If you missed it live, watch the full footage of our event here:
The many variables surrounding the rise of European populism and how it may affect the balance of power within EU institutions were discussed at length on Wednesday, March 20th, at a well-attended panel discussion hosted by The European Conservative in Brussels as experts and political insiders debated whether the bloc was finally veering rightwards.
Hosted by the publication’s managing editor, Ellen Kryger Fantini, the panel included the CEO and founder of the polling company eumatrix, Doru P. Frantescu, director of MCC Brussels Frank Füredi, political consultant and former Tory Party aide James Holland, as well as editor of the pro-market Brussels Report Pieter Cleppe.
Occurring less than three months before June’s European election, where national-conservative and populist parties are expected to get record results, topics discussed varied from the future of the EU’s already moribund Green Deal to the makeup of parliamentary groups and whether the liberal-left consensus that defined the previous five years would drag on.
Frantescu was pessimistic about the ability of Eurosceptic parties to live up to high expectations of achieving breakthroughs but was still certain that “everything to the right of the EPP” would do well as the era of complete liberal-left hegemony is coming to an end.

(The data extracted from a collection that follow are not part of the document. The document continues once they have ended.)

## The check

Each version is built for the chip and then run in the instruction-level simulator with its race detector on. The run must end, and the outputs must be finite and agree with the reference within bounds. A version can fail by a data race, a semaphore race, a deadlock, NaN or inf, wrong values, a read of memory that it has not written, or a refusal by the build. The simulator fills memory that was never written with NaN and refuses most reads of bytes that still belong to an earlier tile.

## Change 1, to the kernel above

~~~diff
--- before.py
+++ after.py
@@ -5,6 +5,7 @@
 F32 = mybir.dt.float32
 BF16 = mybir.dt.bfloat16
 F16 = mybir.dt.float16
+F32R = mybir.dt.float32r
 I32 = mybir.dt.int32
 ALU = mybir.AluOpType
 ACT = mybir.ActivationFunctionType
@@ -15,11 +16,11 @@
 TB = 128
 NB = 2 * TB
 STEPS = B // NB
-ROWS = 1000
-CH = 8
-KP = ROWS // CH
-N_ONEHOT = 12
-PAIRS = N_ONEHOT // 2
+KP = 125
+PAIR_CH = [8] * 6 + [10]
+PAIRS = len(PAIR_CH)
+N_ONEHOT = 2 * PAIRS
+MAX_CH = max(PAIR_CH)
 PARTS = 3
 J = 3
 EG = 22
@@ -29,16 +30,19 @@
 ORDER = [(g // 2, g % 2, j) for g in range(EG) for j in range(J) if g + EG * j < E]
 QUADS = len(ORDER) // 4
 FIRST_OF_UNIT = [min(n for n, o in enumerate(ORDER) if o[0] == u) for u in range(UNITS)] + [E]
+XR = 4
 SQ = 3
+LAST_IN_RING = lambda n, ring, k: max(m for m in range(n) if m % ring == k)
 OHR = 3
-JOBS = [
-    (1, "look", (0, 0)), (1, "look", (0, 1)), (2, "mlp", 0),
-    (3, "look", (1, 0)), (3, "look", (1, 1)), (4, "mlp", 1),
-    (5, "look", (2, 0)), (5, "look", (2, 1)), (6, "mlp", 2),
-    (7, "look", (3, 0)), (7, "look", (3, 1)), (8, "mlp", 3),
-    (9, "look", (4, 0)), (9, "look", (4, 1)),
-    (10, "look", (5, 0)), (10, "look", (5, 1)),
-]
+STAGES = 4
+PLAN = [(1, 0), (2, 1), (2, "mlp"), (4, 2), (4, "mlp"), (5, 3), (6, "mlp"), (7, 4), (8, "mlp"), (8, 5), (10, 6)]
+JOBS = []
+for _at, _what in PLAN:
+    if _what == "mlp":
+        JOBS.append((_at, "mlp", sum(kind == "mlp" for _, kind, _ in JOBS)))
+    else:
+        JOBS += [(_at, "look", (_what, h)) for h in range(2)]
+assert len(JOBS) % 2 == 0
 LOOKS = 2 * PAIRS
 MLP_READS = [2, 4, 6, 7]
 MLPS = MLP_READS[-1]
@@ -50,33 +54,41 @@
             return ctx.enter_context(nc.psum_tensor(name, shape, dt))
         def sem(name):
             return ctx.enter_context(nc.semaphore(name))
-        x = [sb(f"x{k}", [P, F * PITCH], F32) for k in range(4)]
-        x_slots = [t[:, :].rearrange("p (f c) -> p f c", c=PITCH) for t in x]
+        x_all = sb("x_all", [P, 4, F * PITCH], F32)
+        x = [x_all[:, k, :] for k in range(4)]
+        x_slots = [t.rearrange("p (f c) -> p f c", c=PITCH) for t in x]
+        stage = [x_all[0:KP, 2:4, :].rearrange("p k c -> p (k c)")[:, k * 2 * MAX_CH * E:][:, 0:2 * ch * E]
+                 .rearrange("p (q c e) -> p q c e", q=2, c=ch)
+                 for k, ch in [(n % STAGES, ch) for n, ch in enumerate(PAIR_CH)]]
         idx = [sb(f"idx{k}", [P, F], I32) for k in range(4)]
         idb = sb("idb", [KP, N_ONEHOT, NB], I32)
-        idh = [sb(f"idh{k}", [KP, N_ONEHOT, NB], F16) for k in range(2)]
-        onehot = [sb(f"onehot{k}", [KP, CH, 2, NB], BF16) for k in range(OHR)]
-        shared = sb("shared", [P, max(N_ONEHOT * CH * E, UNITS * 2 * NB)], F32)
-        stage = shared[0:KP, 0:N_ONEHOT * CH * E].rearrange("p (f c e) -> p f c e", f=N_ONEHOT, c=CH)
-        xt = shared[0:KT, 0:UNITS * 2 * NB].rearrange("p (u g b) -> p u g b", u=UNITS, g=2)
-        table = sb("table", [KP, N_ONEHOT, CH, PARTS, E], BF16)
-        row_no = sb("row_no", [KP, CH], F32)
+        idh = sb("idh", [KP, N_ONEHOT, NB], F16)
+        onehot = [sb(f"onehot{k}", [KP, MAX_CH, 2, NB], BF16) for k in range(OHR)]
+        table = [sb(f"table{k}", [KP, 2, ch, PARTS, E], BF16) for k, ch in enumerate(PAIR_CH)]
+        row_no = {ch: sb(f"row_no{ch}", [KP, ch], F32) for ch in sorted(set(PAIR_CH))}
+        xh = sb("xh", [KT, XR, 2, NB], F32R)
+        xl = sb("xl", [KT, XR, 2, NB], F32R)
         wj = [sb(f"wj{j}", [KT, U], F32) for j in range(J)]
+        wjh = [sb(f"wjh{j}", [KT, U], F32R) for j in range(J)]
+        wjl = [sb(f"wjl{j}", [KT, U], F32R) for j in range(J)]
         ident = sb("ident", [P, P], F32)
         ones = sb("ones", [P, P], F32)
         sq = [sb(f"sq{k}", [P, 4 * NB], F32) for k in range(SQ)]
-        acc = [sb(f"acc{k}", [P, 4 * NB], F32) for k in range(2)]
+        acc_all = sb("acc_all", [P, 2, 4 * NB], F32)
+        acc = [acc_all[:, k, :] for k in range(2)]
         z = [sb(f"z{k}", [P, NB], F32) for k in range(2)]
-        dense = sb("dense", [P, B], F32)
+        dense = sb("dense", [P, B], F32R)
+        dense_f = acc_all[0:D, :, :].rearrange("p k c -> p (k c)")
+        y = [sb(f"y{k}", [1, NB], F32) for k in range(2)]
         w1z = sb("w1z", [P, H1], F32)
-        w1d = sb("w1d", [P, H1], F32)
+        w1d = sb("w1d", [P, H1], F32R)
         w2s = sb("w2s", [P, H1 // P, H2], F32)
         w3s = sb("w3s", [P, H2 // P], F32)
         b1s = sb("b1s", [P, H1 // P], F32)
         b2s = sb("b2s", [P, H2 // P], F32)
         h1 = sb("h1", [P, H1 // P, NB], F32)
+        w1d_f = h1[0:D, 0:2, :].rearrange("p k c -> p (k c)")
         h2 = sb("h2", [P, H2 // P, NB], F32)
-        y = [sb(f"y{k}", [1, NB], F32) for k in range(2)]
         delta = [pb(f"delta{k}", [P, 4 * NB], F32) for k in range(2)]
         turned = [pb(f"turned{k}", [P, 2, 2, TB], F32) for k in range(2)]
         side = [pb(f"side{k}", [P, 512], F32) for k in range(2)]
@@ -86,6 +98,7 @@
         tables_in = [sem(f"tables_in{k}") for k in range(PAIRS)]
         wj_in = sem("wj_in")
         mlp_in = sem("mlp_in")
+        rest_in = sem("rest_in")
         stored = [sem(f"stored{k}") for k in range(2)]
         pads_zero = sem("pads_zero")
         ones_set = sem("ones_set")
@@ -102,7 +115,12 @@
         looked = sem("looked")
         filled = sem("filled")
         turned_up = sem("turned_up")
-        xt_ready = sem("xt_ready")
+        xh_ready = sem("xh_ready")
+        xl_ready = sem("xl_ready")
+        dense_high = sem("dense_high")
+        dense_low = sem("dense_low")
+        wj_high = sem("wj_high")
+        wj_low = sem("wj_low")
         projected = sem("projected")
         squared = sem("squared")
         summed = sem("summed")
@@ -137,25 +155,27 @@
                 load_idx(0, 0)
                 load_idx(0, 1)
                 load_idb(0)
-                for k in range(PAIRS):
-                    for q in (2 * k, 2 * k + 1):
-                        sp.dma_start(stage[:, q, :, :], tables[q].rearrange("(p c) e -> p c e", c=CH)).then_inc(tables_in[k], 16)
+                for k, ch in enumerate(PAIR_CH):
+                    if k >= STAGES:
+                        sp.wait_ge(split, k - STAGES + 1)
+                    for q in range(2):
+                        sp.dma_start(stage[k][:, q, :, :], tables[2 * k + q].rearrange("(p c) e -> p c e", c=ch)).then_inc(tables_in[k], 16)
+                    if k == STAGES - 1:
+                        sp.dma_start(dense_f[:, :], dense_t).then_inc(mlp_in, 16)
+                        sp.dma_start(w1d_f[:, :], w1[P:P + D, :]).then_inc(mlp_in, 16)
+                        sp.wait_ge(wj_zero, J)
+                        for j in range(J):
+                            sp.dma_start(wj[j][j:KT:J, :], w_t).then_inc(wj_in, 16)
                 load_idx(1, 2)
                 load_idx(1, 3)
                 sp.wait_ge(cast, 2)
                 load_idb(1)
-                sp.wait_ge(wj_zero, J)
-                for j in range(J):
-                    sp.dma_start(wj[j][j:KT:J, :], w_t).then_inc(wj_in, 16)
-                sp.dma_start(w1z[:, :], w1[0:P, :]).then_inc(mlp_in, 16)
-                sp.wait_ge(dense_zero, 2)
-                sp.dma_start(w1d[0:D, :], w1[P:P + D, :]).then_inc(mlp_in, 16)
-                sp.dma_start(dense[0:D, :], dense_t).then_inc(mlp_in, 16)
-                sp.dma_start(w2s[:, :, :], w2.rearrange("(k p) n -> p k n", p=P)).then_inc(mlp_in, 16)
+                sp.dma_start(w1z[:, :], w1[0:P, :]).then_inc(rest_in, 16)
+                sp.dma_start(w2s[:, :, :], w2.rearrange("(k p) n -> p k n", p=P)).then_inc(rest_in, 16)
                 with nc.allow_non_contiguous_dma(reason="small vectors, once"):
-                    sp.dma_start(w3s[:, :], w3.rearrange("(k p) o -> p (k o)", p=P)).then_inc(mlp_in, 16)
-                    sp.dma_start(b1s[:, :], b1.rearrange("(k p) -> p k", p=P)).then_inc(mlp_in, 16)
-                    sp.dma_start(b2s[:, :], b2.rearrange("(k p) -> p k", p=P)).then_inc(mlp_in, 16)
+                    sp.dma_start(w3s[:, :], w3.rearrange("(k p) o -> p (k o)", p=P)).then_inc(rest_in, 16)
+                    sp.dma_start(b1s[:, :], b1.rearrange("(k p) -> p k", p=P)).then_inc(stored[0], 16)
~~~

He also remarked that the European Greens had achieved more legislative victories than even the centrist and far larger EPP group.
Commenting how increasingly the EU went from crisis to crisis rather than having a fixed plan, Holland broached the possibility of more parliamentary factions after June, including one for softer centre-right parties such as the Netherlands’ New Social Contract.

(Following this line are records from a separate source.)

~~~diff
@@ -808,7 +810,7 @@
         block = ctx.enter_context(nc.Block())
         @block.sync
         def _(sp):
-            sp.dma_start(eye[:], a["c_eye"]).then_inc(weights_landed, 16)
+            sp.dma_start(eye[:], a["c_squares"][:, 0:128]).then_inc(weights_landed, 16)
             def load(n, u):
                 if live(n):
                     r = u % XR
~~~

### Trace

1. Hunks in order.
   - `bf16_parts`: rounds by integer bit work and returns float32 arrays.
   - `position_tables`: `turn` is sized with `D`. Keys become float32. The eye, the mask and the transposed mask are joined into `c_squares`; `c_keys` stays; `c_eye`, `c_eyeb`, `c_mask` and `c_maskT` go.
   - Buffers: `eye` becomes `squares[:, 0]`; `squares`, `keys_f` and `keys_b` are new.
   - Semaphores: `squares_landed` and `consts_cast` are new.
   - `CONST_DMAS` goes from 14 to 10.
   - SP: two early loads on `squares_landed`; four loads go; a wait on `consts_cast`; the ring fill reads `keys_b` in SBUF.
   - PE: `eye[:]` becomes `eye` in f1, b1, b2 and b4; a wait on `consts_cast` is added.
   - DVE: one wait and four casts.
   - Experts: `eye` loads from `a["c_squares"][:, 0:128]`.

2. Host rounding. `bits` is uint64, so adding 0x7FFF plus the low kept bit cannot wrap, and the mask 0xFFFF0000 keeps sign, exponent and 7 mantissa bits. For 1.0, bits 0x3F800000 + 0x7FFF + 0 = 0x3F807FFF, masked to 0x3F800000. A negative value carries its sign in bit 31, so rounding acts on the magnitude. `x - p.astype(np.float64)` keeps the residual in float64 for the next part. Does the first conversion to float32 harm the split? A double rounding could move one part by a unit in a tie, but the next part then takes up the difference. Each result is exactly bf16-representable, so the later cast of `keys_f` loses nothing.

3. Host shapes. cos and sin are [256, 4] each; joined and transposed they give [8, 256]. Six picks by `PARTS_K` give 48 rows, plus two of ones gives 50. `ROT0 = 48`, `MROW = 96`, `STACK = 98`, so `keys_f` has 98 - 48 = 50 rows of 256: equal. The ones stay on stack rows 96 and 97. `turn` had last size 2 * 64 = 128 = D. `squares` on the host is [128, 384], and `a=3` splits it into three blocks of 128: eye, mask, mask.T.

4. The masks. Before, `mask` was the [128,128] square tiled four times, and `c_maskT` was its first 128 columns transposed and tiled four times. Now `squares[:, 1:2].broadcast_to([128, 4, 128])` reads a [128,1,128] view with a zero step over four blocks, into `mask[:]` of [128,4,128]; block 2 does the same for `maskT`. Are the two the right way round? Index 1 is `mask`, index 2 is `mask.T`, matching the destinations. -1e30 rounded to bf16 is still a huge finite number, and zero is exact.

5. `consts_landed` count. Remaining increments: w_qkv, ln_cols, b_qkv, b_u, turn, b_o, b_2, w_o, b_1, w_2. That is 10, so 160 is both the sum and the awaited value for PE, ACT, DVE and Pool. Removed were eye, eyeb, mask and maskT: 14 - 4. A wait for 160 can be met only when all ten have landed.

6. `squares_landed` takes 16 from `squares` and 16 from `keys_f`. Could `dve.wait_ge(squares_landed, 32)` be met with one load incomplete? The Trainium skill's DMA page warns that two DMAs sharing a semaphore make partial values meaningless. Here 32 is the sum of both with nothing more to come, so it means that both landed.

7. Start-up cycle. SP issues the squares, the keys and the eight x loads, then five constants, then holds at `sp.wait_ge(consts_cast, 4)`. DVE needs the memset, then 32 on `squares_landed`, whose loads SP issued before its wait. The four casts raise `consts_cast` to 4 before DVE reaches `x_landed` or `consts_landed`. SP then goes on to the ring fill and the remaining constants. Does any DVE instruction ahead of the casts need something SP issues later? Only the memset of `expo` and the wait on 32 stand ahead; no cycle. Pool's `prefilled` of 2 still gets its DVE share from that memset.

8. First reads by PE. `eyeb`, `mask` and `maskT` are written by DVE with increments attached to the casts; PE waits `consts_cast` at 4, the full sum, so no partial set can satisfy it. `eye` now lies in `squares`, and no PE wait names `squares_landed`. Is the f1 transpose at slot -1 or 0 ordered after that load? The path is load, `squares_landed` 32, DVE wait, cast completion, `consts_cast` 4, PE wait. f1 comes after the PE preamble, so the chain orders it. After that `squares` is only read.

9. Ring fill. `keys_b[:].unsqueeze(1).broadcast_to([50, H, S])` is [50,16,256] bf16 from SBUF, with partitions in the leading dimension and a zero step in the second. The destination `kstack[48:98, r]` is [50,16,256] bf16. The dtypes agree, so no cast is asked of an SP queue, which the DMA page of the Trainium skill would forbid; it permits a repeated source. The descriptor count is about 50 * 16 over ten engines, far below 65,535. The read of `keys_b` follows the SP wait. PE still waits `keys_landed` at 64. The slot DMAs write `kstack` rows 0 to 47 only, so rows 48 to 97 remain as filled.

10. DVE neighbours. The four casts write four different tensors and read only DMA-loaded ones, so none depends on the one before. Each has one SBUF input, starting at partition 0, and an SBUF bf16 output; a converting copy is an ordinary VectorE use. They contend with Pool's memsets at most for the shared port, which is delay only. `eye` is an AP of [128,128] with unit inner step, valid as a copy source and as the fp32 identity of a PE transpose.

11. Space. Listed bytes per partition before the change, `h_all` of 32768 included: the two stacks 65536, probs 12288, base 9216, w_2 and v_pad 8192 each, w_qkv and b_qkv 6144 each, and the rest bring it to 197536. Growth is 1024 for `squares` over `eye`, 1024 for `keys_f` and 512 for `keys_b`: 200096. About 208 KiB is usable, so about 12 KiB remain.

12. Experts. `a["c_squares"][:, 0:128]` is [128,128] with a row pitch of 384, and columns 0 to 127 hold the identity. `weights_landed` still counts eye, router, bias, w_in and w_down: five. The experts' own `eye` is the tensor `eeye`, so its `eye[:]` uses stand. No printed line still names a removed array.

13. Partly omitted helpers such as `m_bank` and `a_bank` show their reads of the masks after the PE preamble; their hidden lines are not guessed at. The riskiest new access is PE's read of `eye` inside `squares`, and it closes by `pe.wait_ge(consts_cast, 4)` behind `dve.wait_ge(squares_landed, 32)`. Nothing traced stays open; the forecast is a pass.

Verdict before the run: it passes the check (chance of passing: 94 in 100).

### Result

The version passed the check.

Holland also explained how energised populist factions both on the Right and Left could use committees of inquiry to better probe EU institutions.
One of the more optimistic voices regarding June’s predicted results, the MCC’s Füredi, stated that the elections will be the perfect opportunity to “embrace populism,” adding that farmers’ protests should lead populists to champion the abolition of the Green Deal rather than its further reform.
Füredi also praised the rise of France’s national-conservative Rassemblement National and the youthful energy of rising stars Jordan Bardella However, he said, turbulent geopolitical times means that the EU now has to focus on defence as the war in Ukraine challenges Brussels’ very legitimacy as a guarantor of peace on the European continent.
As to the makeup of the next European Commission, the EU’s executive wing, Holland reminded the audience that the centrist EPP is currently in control of just one large state in Europe (Poland) and that Commission President Ursula von der Leyen will face a protracted period after June before she can secure a second term.
From the audience, VOX MEP Hermann Tertsch said June will be a “historic occasion” to bring the EPP to the right.
Migration, Russia’s invasion of Ukraine, and a swelling of agrarian anger at the EU’s Green Deal are setting the tempo for June’s democratic vote, as parties on the Right strategically eye an alliance with the centre to end five years of unparalleled leftist dominance in the halls of power in Brussels.